I’ve researched this condition numerous times, and the one flashing acronym that pops up among the rest, the one that always makes my stomach drop, is PCOS. The same condition I have. One that is hereditary and, apparently, shared by many women, especially women of color.
It’s why I try not to think too hard about motherhood.
Why bother yearning for something that may never happen for me?
Not like I can grieve something I’ve never had. Right?
Besides, I have a lot to be grateful for.
Before I entered high school, my mother finally went to therapy, and shortly after that, she got on medication that would help with her depression.
It wasn’t an instant fix, but with time, I got my mom back.
The newer, stronger version of her.
We’ve since gone to therapy as a family, and her guilt about not being present in my life for a few years was gut-wrenching.
It felt like she had been taken from me for a while, and when she returned, we had to learn who we were to one another again.

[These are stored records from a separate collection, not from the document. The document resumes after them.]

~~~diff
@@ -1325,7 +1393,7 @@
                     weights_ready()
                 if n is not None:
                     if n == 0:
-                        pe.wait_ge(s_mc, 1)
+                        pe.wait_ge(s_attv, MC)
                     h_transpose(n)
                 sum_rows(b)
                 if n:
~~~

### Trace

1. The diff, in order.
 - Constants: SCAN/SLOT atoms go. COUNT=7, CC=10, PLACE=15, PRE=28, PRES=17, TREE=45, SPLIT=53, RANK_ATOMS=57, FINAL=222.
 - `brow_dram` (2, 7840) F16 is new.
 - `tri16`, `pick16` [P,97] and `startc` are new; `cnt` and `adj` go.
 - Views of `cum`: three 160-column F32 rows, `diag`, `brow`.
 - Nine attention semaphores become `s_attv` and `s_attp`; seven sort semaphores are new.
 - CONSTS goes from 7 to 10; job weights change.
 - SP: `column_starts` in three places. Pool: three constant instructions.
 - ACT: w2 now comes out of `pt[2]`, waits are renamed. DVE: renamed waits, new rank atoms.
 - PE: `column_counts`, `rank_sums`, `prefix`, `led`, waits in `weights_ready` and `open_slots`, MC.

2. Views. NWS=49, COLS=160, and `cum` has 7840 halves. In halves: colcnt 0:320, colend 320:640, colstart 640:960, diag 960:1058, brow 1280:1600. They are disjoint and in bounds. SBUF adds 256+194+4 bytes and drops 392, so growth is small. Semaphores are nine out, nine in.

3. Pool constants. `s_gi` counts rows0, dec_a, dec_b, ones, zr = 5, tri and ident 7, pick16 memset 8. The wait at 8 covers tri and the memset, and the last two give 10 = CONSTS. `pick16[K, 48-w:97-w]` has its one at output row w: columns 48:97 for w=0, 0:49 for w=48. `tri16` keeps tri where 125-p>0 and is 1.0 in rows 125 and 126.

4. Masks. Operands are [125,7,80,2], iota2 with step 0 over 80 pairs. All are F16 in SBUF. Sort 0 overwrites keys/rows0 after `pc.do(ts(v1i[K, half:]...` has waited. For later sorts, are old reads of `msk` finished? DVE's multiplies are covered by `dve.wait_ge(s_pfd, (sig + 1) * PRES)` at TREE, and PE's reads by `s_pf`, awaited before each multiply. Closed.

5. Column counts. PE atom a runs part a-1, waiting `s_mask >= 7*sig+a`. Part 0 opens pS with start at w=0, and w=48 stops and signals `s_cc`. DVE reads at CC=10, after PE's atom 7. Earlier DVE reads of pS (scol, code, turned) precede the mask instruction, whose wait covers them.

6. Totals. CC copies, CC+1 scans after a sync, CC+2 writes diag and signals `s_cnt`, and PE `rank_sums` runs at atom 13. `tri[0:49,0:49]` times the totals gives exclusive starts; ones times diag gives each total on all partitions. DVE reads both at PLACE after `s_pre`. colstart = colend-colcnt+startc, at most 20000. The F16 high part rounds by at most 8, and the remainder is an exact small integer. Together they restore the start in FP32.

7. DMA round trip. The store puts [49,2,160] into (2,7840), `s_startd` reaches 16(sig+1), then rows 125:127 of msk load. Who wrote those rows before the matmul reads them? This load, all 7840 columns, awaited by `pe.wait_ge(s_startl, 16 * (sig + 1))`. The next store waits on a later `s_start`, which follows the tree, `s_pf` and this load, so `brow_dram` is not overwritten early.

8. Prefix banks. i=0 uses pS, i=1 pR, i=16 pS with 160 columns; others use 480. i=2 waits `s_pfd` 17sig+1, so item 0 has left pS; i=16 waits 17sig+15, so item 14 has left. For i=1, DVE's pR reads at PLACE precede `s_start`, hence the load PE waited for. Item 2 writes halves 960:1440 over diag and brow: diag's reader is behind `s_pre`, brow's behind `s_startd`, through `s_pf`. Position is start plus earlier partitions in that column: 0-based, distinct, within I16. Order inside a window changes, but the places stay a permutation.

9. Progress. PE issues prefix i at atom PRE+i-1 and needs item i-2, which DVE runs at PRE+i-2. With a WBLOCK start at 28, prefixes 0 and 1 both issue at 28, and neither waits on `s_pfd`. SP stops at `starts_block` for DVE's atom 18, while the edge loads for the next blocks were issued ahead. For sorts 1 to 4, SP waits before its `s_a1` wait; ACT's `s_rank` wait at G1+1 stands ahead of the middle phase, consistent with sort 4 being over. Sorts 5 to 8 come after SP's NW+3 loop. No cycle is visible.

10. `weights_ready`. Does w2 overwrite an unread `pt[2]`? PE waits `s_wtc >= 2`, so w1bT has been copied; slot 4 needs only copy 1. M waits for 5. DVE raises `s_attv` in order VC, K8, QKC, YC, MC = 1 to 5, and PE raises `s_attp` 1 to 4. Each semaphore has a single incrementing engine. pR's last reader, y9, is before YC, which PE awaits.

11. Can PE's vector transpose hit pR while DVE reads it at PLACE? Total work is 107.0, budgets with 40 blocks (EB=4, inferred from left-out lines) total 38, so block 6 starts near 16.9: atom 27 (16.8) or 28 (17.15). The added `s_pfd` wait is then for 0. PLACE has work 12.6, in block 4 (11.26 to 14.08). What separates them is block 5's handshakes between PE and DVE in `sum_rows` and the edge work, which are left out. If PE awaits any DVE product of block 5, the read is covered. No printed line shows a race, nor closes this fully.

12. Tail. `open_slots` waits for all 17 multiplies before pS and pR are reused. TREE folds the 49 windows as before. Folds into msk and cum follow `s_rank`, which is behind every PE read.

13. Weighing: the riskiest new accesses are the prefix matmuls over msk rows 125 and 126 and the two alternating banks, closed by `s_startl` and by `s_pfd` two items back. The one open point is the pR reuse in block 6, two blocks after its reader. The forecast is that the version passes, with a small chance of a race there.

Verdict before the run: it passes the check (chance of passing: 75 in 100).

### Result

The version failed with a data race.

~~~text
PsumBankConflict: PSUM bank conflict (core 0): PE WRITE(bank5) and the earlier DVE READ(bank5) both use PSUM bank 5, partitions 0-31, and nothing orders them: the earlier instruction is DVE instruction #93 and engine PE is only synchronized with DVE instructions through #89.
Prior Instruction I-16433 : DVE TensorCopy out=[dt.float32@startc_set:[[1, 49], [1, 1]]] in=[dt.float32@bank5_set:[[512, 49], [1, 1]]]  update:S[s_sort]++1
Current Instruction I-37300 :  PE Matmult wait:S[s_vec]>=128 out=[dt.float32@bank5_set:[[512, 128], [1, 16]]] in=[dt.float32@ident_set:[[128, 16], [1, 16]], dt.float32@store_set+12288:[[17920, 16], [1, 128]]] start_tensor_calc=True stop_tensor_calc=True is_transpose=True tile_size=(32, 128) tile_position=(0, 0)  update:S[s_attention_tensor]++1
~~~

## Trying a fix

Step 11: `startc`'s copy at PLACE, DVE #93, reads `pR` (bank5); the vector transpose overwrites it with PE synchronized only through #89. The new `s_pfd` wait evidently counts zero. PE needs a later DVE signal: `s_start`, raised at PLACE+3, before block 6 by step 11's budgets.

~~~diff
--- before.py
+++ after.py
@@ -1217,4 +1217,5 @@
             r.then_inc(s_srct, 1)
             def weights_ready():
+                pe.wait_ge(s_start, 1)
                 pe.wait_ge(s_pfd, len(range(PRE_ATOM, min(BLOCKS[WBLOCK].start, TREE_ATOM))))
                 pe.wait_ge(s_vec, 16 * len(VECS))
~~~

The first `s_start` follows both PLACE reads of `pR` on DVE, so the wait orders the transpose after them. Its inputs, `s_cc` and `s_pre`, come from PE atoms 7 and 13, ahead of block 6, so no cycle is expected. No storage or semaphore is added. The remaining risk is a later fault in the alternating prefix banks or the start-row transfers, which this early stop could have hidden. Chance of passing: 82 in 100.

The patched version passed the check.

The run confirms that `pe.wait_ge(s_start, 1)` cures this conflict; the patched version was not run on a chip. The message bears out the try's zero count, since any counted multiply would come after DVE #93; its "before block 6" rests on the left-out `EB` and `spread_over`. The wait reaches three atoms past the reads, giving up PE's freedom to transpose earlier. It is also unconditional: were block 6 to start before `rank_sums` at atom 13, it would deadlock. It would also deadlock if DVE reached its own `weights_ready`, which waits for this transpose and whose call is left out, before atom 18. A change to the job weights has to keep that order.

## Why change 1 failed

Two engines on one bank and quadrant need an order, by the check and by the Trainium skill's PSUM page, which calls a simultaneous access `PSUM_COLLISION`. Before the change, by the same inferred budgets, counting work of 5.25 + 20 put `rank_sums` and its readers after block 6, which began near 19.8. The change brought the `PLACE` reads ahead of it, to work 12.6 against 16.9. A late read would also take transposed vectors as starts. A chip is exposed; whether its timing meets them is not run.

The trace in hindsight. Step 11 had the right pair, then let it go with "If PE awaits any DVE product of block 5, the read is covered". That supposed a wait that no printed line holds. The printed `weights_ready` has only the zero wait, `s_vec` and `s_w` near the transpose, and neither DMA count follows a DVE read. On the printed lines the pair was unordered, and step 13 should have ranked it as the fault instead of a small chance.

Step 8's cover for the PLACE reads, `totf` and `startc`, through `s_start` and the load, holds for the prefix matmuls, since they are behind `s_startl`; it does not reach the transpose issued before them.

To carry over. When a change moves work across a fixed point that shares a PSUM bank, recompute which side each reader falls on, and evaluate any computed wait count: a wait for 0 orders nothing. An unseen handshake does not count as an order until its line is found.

But I’m older now. I understand the disease better, and I can confidently say that my mother has always loved me deeply. That the disease was the reason she could not show up for me during moments I needed her the most.
Yet even after many sessions of therapy of my own, I still can’t seem to convince my brain that the lessons I learned during that time aren’t true.
I can’t convince my brain that I am enough.
That the people who love me will stay.
And that only I can determine what I deserve.
I knew the email was coming.
The all-staff meeting to introduce the new team owner that came from HR.
What I wasn’t expecting was the direct email that came from Nick shortly after.
It takes everything in me not to reply with a bunch of middle finger emojis. Instead, I ignore the rage bait and show him that one of us is capable of remaining professional.
There.
I did it. I managed to respond to my new boss in a positive, professional manner.
And it could have remained that way.
Had he not immediately responded to my email with only two words.
Seems like we’re playing it his way then.
Good thing I know exactly what my next move will be.